Wei Minling, Yang Yang, Yang Jingyan, Zhang Songying

机构信息

Center of Reproductive Medicine, Sir Run Run Shaw Hospital, School of Medicine, Zhejiang University, Hangzhou, PR China.

Key Laboratory of Reproductive Dysfunction Management of Zhejiang Province, Hangzhou, PR China.

出版信息

Medicine (Baltimore). 2025 Jun 20;104(25):e42687. doi: 10.1097/MD.0000000000042687.

Abstract

Cervical cerclage has been used for many years to treat cervical incompetence and reduce the rates of late abortion and preterm birth, and some women with history-indicated cerclage preferred to retain the suture in place during cesarean delivery. This study was designed to evaluate the obstetric outcomes of subsequent pregnancies in women with a prior history-indicated modified transvaginal cervicoisthmic cerclage, with particular emphasis on assessing the clinical efficacy of suture reuse. A retrospective observational study was performed from 2014 to 2021, consisted of 20 women who completed 2 pregnancies with the same cerclage suture in place. The study compared gestational age at delivery, term and post-34-week preterm delivery rates, neonatal birth weight, and survival rates between first and second pregnancies with the same suture.

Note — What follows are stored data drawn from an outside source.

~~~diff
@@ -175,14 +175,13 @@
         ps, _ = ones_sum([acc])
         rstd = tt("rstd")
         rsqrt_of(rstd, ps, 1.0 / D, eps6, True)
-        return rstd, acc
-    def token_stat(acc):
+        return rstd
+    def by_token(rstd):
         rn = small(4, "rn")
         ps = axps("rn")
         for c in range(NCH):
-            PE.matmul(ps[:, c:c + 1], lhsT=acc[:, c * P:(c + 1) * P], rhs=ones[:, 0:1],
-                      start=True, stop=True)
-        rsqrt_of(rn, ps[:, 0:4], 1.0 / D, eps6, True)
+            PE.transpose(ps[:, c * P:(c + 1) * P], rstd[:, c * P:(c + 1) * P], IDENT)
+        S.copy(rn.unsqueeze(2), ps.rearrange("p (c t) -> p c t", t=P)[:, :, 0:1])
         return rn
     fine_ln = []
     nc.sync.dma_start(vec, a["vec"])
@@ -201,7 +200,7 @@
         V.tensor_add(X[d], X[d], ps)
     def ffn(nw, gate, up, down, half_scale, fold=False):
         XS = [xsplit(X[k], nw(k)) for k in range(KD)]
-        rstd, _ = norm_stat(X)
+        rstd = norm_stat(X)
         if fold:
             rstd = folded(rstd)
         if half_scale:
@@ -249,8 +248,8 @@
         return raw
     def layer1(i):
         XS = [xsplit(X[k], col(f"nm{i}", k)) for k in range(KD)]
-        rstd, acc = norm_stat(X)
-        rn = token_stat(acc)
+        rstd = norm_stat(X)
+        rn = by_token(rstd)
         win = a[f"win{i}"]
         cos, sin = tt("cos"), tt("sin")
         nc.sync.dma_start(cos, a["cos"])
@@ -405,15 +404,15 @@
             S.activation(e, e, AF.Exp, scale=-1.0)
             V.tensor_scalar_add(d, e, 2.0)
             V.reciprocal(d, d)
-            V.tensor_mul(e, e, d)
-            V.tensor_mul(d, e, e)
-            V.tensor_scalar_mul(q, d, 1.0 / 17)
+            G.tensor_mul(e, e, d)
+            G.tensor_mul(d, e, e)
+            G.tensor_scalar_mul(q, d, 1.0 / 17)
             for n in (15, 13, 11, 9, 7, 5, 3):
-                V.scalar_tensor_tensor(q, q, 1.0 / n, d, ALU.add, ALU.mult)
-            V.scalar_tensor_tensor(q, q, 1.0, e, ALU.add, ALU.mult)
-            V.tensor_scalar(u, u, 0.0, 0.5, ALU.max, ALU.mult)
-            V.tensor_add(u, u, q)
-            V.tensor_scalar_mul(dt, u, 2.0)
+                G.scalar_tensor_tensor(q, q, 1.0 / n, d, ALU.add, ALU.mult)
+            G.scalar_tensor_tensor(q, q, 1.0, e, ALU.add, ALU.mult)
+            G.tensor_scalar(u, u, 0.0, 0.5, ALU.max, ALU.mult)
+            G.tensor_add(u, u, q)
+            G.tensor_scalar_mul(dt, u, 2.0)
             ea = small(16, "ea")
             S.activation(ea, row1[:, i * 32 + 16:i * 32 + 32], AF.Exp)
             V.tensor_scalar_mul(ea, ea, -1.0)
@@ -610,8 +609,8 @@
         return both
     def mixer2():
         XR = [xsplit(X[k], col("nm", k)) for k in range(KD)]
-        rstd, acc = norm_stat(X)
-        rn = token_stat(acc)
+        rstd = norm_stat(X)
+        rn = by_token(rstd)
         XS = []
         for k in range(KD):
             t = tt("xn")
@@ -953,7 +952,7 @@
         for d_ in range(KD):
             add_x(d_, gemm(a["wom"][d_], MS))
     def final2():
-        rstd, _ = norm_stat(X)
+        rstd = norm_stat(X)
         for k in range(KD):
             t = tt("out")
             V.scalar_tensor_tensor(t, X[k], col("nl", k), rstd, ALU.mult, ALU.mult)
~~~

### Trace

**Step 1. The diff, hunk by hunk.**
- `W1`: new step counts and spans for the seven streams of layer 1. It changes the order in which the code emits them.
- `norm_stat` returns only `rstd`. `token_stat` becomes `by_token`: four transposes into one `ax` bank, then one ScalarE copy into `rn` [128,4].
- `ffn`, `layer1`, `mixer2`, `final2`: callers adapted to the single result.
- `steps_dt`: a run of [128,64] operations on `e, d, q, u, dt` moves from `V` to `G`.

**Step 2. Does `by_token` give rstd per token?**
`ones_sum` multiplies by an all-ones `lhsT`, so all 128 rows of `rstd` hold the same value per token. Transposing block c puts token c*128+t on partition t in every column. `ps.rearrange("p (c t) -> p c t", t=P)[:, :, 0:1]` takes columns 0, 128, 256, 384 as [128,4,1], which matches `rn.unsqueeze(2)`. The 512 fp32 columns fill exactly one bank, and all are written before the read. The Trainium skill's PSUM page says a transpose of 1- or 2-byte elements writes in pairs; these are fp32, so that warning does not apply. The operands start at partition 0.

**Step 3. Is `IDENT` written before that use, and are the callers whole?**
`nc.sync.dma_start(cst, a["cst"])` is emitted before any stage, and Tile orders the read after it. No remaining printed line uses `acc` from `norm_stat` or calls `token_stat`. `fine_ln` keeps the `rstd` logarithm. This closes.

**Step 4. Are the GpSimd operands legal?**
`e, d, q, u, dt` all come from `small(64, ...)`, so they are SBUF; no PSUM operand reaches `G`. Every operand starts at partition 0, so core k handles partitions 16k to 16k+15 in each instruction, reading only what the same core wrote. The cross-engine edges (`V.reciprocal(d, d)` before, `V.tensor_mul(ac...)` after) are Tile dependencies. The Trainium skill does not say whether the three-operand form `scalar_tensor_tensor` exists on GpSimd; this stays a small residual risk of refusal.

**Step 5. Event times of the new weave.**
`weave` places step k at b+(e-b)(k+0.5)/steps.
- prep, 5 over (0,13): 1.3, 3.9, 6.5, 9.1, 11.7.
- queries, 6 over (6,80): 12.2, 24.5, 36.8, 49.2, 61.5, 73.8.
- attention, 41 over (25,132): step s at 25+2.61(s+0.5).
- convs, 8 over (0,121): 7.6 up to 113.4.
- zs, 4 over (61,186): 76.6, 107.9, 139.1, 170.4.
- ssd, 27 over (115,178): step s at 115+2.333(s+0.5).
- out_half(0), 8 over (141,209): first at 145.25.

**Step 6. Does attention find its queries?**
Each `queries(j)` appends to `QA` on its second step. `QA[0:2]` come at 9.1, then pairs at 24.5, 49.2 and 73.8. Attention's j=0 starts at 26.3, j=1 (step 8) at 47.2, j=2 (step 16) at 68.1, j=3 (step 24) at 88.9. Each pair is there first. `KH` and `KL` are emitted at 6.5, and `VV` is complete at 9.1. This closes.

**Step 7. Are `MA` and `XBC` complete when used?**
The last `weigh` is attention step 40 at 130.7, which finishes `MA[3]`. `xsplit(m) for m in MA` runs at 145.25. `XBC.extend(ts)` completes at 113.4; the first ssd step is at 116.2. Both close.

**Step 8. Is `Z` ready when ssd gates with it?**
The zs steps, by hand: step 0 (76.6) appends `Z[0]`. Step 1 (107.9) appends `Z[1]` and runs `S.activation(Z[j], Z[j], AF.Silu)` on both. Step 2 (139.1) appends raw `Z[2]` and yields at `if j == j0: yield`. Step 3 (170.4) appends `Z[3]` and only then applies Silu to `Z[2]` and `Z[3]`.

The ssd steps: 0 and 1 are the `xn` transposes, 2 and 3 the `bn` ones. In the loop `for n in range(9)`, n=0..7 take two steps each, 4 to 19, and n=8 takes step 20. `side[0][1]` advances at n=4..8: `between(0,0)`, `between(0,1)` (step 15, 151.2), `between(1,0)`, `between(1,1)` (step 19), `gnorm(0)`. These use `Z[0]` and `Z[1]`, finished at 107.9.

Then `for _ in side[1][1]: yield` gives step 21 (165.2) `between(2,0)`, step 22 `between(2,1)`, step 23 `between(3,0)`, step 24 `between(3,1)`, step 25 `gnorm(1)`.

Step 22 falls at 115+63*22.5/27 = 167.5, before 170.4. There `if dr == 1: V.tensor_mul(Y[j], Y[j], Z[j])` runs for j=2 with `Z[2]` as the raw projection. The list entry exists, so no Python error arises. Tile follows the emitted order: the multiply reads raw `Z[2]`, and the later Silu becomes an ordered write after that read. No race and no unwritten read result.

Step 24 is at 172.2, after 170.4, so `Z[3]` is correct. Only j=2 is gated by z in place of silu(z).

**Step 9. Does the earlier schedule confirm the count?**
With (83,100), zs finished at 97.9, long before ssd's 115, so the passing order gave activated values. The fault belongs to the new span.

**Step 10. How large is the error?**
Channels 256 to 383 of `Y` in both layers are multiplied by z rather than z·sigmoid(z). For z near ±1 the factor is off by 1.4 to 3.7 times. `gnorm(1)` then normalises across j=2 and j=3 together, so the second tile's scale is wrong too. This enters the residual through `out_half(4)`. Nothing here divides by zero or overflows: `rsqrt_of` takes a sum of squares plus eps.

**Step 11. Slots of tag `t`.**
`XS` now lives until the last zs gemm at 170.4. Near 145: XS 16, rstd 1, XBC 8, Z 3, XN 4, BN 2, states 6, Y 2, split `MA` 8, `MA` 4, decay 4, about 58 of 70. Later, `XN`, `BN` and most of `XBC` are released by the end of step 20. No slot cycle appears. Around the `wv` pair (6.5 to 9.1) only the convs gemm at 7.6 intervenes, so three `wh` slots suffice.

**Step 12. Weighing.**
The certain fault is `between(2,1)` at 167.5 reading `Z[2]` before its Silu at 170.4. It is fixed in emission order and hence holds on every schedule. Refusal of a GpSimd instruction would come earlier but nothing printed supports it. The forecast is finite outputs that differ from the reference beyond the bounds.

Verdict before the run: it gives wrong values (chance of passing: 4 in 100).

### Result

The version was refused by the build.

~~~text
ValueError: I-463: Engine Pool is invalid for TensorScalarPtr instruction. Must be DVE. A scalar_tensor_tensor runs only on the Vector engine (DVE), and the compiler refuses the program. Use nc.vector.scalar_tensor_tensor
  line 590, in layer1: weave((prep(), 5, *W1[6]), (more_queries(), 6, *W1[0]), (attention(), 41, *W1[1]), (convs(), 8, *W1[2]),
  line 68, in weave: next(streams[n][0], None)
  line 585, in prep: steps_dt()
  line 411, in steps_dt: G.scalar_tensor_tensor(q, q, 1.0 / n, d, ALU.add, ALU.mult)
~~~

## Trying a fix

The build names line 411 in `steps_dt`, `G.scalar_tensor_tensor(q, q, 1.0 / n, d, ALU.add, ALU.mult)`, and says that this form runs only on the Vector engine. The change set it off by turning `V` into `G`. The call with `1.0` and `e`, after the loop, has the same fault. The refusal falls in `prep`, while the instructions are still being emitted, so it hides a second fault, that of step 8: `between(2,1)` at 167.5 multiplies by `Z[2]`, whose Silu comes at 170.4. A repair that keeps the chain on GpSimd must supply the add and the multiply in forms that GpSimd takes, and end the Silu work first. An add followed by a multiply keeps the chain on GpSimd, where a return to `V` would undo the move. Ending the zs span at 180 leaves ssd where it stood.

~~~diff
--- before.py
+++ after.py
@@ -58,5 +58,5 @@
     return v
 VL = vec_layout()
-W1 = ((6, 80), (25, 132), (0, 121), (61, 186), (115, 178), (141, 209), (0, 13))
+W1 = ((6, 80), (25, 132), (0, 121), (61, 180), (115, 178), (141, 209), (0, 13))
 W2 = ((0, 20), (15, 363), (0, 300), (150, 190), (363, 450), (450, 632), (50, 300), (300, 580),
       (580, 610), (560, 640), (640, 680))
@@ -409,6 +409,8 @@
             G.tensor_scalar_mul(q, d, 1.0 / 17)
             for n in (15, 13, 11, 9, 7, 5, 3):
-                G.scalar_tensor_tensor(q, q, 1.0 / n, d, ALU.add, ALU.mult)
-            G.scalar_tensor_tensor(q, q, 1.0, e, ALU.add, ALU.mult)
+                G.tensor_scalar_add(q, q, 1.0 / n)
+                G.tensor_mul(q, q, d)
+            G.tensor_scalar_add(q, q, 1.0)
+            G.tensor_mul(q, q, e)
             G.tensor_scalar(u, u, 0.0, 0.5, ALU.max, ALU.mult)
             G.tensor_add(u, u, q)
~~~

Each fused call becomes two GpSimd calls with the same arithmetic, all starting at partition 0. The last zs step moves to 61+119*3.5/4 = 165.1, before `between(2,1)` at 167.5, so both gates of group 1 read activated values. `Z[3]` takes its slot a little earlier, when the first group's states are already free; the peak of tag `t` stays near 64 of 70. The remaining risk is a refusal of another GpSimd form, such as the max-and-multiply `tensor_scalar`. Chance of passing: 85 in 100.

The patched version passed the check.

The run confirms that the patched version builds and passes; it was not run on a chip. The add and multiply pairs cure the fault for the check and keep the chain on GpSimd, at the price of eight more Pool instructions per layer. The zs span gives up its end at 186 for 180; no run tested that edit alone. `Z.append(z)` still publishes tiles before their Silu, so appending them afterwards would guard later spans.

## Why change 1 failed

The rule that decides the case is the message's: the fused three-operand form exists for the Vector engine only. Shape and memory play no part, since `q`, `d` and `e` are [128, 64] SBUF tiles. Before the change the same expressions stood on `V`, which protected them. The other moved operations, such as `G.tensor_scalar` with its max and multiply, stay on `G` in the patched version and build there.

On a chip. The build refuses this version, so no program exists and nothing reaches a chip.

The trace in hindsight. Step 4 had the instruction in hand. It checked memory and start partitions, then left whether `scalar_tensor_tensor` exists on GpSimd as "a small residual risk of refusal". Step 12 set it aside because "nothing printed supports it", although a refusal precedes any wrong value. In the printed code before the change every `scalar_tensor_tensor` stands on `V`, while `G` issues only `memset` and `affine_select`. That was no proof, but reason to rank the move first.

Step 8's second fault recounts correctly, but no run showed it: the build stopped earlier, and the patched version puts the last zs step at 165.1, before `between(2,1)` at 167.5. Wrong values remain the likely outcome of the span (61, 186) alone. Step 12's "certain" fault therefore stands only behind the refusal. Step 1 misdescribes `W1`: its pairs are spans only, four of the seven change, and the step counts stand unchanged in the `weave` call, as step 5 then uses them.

In the first pregnancies, the mean gestational age at delivery was 37.6 ± 0.9 weeks, with a term delivery rate of 90%, no preterm births before 34 weeks (0%), and a 100% neonatal survival rate. The second pregnancies had had a mean delivery gestational age of 36.7 ± 3.2 weeks, with a 75% term delivery rate, a 15% preterm birth rate before 34 weeks, while neonatal survival remained at 100%. The findings indicate that utilizing the same suture for history-indicated transvaginal cervicoisthmic cerclage can be effective for maintaining favorable pregnancy outcomes in both initial and subsequent pregnancies among women with cervical insufficiency. This approach may offer a viable option for preserving pregnancy outcomes in this high-risk population.

摘要

宫颈环扎术已应用多年,用于治疗宫颈机能不全并降低晚期流产和早产率,一些有病史指征行宫颈环扎术的女性更倾向于在剖宫产时保留缝线。本研究旨在评估既往有病史指征行改良经阴道宫颈峡部环扎术的女性后续妊娠的产科结局,特别强调评估缝线再利用的临床疗效。我们于2014年至2021年进行了一项回顾性观察研究,纳入了20名使用同一根环扎缝线完成两次妊娠的女性。该研究比较了两次使用同一缝线妊娠的分娩孕周、足月及34周后早产率、新生儿出生体重和存活率。首次妊娠时,平均分娩孕周为37.6±0.9周,足月分娩率为90%,34周前无早产(0%),新生儿存活率为100%。第二次妊娠的平均分娩孕周为36.7±3.2周,足月分娩率为75%,34周前早产率为15%,而新生儿存活率仍为100%。研究结果表明,对于有宫颈机能不全的女性,在有病史指征的经阴道宫颈峡部环扎术中使用同一缝线,在初次及后续妊娠中维持良好的妊娠结局均有效。这种方法可能为在这一高危人群中保留妊娠结局提供一个可行的选择。